Think Making

Well, I finished the last of the ten projects promised today and now I am onto the next woodworking masterclasses project, which began with a clean-up and put-up of the shop and a sharpen-up, as always.

We must stay isolated here. It’s to soon to return with confidence yet. This place feels bigger everyday and tells me that there should be ten people more here. My two apprentice friends are sad about not being here and are doing their best to stay positive. We have stayed connected as best we can but working together has become important to us all. I send pics of their work area or share a little face time or video with them but I cannot pretend (and neither can they) that it is even a close second.

The important thing for everyone is to spend even just a small amount of time making. Making is not just busywork you might give to tots to stimulate their interests and teach them about life’s textures. No, making is as intrinsic to us as using our eyes, analysing data, working to thought patterns, such like that.

Making is about planning and thinking ahead, where critical thinking is woven inextricably into the things we make as much as the act of making itself. It’s about decision making, prioritising, processing and so much more. In a world where such processes are now handed off to AI, CNCs and so on, finding a piece of steel for a blade to be made from, or stitching leather into a fly swat leaves you with that warm fuzzy feeling where, well, fulfillment abides.

When life seems all the more out of focus than in, it is important to think make. I don’t care what it is, really, but something useful comes to mind, like a hissy snake or a sandbox

24 Comments

  1. Hi Paul,
    In those times, having the possibility to see your work, see your advice and seeing your positive attitude make us feel a little better.
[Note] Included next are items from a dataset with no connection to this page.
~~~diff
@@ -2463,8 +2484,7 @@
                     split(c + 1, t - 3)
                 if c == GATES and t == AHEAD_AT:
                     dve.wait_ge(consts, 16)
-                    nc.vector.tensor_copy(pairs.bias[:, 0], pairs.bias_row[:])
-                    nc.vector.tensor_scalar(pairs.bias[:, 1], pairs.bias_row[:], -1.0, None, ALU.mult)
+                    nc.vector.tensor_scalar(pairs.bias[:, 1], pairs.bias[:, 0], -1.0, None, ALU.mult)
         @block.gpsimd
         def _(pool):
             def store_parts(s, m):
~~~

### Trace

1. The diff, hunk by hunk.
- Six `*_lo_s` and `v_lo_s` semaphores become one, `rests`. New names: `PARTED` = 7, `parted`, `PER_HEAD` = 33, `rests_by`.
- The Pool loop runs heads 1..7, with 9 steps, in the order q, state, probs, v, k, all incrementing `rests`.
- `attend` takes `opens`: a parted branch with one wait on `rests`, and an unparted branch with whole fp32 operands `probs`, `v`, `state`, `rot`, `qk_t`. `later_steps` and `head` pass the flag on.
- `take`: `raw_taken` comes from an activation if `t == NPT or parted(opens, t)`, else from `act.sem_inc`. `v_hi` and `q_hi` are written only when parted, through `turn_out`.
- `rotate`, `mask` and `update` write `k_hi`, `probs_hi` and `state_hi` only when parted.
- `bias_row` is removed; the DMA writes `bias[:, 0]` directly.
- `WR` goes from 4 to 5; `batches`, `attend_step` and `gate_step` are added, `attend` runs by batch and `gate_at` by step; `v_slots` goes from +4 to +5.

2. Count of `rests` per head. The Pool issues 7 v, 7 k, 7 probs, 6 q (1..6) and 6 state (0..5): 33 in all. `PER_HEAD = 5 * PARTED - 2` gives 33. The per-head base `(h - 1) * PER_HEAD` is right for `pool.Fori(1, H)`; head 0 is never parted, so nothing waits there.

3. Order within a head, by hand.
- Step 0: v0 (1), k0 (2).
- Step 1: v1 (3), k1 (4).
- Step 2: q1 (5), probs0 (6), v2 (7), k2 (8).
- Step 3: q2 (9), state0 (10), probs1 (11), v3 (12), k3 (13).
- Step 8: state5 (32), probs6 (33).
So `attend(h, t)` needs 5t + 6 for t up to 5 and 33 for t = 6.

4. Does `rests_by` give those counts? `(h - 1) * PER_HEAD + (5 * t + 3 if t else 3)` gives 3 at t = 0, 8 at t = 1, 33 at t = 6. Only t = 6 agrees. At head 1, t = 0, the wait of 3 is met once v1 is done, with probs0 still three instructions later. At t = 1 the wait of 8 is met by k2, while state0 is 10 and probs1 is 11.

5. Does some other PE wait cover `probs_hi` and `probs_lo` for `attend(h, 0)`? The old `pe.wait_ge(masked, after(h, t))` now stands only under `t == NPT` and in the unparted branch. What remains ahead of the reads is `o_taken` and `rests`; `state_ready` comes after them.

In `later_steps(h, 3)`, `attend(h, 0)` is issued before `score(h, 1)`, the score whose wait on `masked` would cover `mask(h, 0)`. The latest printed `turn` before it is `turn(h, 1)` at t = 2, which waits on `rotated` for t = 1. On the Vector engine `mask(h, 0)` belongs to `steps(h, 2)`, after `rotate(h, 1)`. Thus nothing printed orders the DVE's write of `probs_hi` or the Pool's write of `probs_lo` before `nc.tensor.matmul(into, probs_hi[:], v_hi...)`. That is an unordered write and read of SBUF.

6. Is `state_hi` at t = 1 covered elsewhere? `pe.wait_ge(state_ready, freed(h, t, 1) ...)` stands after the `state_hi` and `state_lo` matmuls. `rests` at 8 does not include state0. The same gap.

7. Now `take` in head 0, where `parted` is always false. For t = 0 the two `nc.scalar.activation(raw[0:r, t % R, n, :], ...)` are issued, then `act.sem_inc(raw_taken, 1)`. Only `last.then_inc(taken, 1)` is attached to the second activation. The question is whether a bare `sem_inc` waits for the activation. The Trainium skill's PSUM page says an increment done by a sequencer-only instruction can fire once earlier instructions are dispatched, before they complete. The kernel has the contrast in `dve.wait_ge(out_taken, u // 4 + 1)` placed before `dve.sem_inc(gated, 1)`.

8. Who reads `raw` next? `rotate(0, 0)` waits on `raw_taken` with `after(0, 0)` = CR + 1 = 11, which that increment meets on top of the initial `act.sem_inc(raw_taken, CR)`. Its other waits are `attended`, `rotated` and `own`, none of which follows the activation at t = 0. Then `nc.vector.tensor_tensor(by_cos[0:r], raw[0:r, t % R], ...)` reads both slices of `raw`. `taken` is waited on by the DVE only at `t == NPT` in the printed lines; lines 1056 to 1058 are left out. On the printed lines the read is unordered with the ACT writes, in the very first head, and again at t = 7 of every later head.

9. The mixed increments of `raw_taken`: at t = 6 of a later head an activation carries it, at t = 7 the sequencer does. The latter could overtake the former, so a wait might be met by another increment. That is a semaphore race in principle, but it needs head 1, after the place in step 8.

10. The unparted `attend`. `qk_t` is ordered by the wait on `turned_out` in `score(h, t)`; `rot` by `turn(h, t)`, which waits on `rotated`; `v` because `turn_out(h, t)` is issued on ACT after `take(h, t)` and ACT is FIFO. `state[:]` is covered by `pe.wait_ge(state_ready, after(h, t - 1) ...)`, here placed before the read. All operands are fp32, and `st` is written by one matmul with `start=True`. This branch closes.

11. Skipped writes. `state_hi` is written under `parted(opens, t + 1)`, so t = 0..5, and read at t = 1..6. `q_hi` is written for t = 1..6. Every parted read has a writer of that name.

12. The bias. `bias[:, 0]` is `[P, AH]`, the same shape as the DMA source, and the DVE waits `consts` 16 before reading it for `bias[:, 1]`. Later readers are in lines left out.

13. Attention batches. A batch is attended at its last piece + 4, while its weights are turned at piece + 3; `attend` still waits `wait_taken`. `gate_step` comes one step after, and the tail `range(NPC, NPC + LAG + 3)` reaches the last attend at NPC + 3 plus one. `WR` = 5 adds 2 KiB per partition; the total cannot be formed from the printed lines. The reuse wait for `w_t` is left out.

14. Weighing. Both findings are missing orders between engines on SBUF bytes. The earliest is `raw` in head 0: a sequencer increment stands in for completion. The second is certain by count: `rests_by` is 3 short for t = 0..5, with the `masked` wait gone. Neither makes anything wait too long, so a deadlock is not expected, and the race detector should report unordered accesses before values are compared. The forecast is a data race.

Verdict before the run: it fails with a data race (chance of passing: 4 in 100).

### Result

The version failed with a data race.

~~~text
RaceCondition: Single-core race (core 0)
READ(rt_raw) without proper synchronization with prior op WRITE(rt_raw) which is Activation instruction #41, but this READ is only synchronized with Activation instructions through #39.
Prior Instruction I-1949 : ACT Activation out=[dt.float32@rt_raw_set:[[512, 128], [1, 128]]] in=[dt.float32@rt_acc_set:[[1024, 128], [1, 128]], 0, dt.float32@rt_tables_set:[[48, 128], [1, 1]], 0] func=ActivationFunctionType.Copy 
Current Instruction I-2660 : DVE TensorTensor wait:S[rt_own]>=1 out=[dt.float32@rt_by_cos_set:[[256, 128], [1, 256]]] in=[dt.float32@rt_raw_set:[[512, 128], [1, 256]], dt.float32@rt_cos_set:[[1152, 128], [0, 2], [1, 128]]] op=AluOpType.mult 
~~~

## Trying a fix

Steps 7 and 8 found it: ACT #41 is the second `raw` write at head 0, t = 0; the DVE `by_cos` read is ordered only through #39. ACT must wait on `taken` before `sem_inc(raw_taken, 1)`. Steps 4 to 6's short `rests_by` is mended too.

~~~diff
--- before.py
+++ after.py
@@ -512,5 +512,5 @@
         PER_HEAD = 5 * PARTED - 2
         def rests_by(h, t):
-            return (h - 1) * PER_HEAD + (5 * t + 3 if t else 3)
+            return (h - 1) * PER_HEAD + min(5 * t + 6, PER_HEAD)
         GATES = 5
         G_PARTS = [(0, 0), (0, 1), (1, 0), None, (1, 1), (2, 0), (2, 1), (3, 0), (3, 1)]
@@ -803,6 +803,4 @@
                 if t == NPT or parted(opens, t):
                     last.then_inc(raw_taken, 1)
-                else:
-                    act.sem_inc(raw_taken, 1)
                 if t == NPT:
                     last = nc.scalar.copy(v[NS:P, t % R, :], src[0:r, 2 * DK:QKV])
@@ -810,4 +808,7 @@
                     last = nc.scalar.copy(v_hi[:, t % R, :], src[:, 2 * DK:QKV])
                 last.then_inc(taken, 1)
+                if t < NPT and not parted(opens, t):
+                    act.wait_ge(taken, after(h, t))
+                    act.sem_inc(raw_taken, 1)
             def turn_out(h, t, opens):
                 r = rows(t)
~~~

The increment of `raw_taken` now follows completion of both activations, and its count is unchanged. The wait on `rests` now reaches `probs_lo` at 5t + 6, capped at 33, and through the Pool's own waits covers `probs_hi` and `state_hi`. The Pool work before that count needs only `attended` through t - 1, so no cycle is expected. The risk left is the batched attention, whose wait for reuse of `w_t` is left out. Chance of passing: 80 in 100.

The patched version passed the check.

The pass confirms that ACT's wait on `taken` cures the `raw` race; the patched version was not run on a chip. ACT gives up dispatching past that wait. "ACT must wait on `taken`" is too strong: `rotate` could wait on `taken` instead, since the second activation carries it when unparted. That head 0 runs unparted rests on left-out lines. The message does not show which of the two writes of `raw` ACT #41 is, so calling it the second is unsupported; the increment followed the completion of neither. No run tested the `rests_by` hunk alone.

    stay healthy, and keep it doing!

  2. “Making is about planning and thinking ahead, where critical thinking is woven inextricably into the things we make as much as the act of making itself. It’s about decision making, prioritising, processing and so much more.”

    I appreciate how you don’t fall in to that age old false dichotomy, of either working with one’s hands or mind. I’ve always found it odd when teachers said that someone was ‘good in working with his hands’, how they seemed to imply that a well-functioning brain wasn’t really needed for handwork. After all, it’s HANDwork…

    I’ve always considered handwork to be first and foremost an ability to imagine things, what they should look like (‘design’) and secondly, how they could be made (‘manufacturability’). Only thirdly a matter of actually making said thing, the actual handwork. Which I consider more or less a formality, the actual execution, after the first phases have finished. Where of course skill, manual dexterity, hand-eye coordination, experience, etc. are necessary requirements for a good end-result, but most definitely not the only requirements. That’s why the remark ‘he’s good in working with his hands’ always irked me, and I’m glad to see you have a very different perspective in that regard and emphasize the mental processes that making also entails.

    That disdan for manual work from the elites goes back a long way, to ancient Greece, and has persisted to this very day:

    “What are called the mechanical arts carry a social stigma and are rightly dishonoured in our cities.” (Xenophon)

    Regards from a socially stigmatized and dishonoured mechanical engineer. Yet happy as a clam!

    1. Nemo, I like your perspective and especially the quote from Xenophon. Thanks

    2. I fully agree with your comment. I have a masters in engineering -which you would have thought made me quite practical. I can derive equations and calculate things but learning to plan, visualise and problem solve is something I have learnt through woodwork. The UK’s obsession with universities is absolutely ridiculous. Thankfully some companies are bringing back apprenticeships, which are hopefully losing their stigma.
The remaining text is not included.